The analysis will also consider the construction of up to four new launch pads and the installation of a suborbital launcher conducting up to 30 firings per year.

The increase in launches and new fuel mixes allowed are particularly notable. Today, of the 18 annual launches authorized at WFF, only six can involve liquid-fueled rockets, with the other 12 being solid-propellant rockets. The engines that power Electron, Rocket Lab’s launcher that flies out of Wallops, use a combination of liquid oxygen and RP-1, a highly-refined kerosene.

The new analysis would authorize 52 launches per year and allow a fuel mix that also includes methalox, a rocket fuel composed of liquid oxygen and liquid methane. Methalox has become the propellant system of choice for next-gen rockets including SpaceX’s Starship, Rocket Lab’s Neutron, Relativity Space’s Terran R and Blue Origin’s New Glenn.

A slide showing proposed changes. Image Credits:

One driver of the proposed expansion is the increased launch cadence from these companies. (While Relativity has not publicly disclosed any plans to launch from Wallops, the company, along with Rocket Lab, were listed as the two “participating agencies”.)

The Wallops site has become particularly important to Rocket Lab’s plans to bring Neutron to market by the end of this year. In 2022, the company announced it had selected WFF as the future home for Neutron’s first launch pad and production facility, effectively staking a claim in the future of the island. Rocket Lab’s recovery plans for Neutron also include the booster landing on downrange, on a barge at sea.

One of the slides in Miller’s presentation shows a launch forecast for WFF through 2032. It is unclear whether the data on the slide was provided by private companies or whether it’s from NASA’s internal estimates, and NASA did not immediately respond to TechCrunch’s request for comment, but it charts around five annual Neutron flights per year through 2030. It also charts about five launches of Firefly and Northrop’s MLV by that date.

Image Credits: TechCrunch

Environmental assessments are essential: they ensure NASA and its commercial partners are following environmental regulations related to air emissions, acoustic impacts, and affects on local wildlife. They also provide a critical venue for input from stakeholders, including the public. Having an environmental assessment in place is vital for companies like Rocket Lab, as well as Firefly Space and Northrop Grumman, which are together developing a medium launch vehicle.
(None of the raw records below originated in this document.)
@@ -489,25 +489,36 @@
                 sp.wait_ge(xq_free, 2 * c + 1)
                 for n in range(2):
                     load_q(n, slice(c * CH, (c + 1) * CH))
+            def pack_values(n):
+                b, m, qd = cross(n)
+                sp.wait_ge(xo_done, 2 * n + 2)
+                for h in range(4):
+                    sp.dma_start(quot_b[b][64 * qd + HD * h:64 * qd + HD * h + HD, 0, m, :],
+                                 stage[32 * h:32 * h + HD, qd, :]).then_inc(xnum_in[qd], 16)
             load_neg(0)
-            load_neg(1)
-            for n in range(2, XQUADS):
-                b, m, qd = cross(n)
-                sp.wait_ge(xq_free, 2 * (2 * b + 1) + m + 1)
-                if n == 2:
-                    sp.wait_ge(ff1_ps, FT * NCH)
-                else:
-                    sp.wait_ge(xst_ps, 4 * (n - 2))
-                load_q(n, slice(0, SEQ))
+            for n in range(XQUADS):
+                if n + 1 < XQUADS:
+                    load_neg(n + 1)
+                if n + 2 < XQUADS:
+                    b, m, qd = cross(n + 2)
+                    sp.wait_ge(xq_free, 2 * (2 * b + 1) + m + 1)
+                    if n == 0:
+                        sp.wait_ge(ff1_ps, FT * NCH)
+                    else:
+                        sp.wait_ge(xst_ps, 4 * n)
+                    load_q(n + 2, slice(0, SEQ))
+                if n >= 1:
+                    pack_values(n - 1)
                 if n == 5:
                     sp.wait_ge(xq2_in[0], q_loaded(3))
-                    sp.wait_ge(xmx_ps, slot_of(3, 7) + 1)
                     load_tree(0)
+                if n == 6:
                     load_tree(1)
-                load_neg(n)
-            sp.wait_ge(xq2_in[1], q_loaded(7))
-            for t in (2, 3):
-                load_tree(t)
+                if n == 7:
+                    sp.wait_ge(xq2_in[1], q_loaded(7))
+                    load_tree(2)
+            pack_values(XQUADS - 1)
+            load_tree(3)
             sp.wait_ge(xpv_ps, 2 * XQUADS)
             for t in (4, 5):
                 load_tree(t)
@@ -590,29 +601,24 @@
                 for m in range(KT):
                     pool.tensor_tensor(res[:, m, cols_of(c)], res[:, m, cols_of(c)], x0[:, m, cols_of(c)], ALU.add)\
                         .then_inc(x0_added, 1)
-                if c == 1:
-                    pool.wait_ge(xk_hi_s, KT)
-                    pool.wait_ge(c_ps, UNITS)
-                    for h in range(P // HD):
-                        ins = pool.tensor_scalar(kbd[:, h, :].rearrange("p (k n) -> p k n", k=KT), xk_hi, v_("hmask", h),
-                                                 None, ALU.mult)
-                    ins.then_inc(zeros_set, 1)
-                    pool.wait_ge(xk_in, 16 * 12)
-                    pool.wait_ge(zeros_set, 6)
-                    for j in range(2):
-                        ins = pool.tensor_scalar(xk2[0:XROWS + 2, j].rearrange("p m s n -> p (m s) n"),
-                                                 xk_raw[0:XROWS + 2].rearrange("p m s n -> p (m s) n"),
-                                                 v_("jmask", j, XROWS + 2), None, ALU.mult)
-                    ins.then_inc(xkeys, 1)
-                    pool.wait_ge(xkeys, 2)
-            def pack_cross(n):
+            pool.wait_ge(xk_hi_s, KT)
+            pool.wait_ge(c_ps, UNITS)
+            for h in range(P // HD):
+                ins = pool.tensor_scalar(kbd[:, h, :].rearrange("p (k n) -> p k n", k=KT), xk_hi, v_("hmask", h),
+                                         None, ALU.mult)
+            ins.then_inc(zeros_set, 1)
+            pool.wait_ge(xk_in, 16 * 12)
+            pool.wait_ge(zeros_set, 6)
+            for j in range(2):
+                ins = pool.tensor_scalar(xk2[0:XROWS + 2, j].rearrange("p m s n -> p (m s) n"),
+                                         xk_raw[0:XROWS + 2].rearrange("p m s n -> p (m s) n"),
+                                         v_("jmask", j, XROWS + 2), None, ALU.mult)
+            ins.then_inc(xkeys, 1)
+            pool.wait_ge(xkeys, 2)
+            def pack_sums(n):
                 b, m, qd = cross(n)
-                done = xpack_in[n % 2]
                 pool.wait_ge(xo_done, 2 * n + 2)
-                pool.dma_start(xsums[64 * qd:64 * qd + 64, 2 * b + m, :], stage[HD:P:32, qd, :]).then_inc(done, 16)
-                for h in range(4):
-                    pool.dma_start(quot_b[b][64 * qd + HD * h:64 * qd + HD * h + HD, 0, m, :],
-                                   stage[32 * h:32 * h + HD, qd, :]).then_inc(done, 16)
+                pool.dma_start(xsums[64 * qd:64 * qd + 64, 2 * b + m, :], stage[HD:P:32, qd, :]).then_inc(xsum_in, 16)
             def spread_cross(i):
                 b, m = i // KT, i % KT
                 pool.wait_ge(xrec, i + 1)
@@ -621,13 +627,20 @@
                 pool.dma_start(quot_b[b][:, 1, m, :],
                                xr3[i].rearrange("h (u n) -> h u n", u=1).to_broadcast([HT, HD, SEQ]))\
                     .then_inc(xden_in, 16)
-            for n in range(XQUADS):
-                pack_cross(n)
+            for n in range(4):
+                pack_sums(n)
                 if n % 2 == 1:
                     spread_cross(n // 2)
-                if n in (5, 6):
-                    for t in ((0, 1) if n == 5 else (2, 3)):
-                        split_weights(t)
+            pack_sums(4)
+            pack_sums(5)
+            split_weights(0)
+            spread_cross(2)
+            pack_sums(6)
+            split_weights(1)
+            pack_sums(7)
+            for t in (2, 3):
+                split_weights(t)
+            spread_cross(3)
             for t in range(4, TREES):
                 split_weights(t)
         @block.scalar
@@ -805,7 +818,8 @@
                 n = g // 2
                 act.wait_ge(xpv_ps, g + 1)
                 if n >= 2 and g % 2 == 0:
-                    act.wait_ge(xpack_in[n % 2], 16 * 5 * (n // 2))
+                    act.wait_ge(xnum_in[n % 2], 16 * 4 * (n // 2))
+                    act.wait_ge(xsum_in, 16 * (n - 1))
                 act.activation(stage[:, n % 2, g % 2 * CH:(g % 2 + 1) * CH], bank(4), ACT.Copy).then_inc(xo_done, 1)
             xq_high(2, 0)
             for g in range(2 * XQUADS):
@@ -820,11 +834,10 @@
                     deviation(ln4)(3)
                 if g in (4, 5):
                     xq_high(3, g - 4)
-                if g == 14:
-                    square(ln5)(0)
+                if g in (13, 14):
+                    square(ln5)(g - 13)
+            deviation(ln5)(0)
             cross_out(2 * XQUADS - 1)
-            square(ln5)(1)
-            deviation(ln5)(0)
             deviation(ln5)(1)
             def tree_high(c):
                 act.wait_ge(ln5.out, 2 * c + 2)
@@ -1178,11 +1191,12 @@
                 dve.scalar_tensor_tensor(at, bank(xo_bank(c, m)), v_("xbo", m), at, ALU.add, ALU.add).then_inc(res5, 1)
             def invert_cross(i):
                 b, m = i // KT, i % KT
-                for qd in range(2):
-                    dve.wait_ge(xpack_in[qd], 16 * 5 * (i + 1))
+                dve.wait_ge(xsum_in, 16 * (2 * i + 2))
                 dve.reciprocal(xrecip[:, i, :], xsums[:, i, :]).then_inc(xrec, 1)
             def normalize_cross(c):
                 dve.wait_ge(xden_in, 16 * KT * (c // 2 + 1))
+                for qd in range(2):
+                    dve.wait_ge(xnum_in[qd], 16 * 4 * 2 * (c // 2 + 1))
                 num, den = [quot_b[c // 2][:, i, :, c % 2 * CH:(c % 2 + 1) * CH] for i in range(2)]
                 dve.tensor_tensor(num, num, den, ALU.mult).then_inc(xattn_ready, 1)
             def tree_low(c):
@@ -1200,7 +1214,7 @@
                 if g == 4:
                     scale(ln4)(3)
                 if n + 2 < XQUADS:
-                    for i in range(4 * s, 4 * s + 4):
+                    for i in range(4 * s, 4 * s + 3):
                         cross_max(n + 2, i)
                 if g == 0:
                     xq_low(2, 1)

NASA completed a programmatic environmental impact statement (PEIS) for the Wallops site in 2019, but as agency official Shari Miller said during the call, the anticipated growth of activity on the island “exceeds the numbers that were analyzed” for that document. Some proposed actions weren’t discussed at all in the 2019 document, like a water barge landing of a rocket. Miller said NASA is simultaneously undertaking what’s known as a “written re-evaluation” of the 2019 assessment to understand if additional environmental assessments is needed to allow for the storage of liquid methane and to authorize static fire tests of methalox engines at WFF. That would authorize those actions for two years, and importantly, act as a sort of temporary measure to facilitate Rocket Lab’s rollout of Neutron. The full WISE EA would extend for a full ten years.

Because of the scope of the various environmental assessments, the full EA process is projected to take around eighteen months, per one slide, with the final document published in December 2025.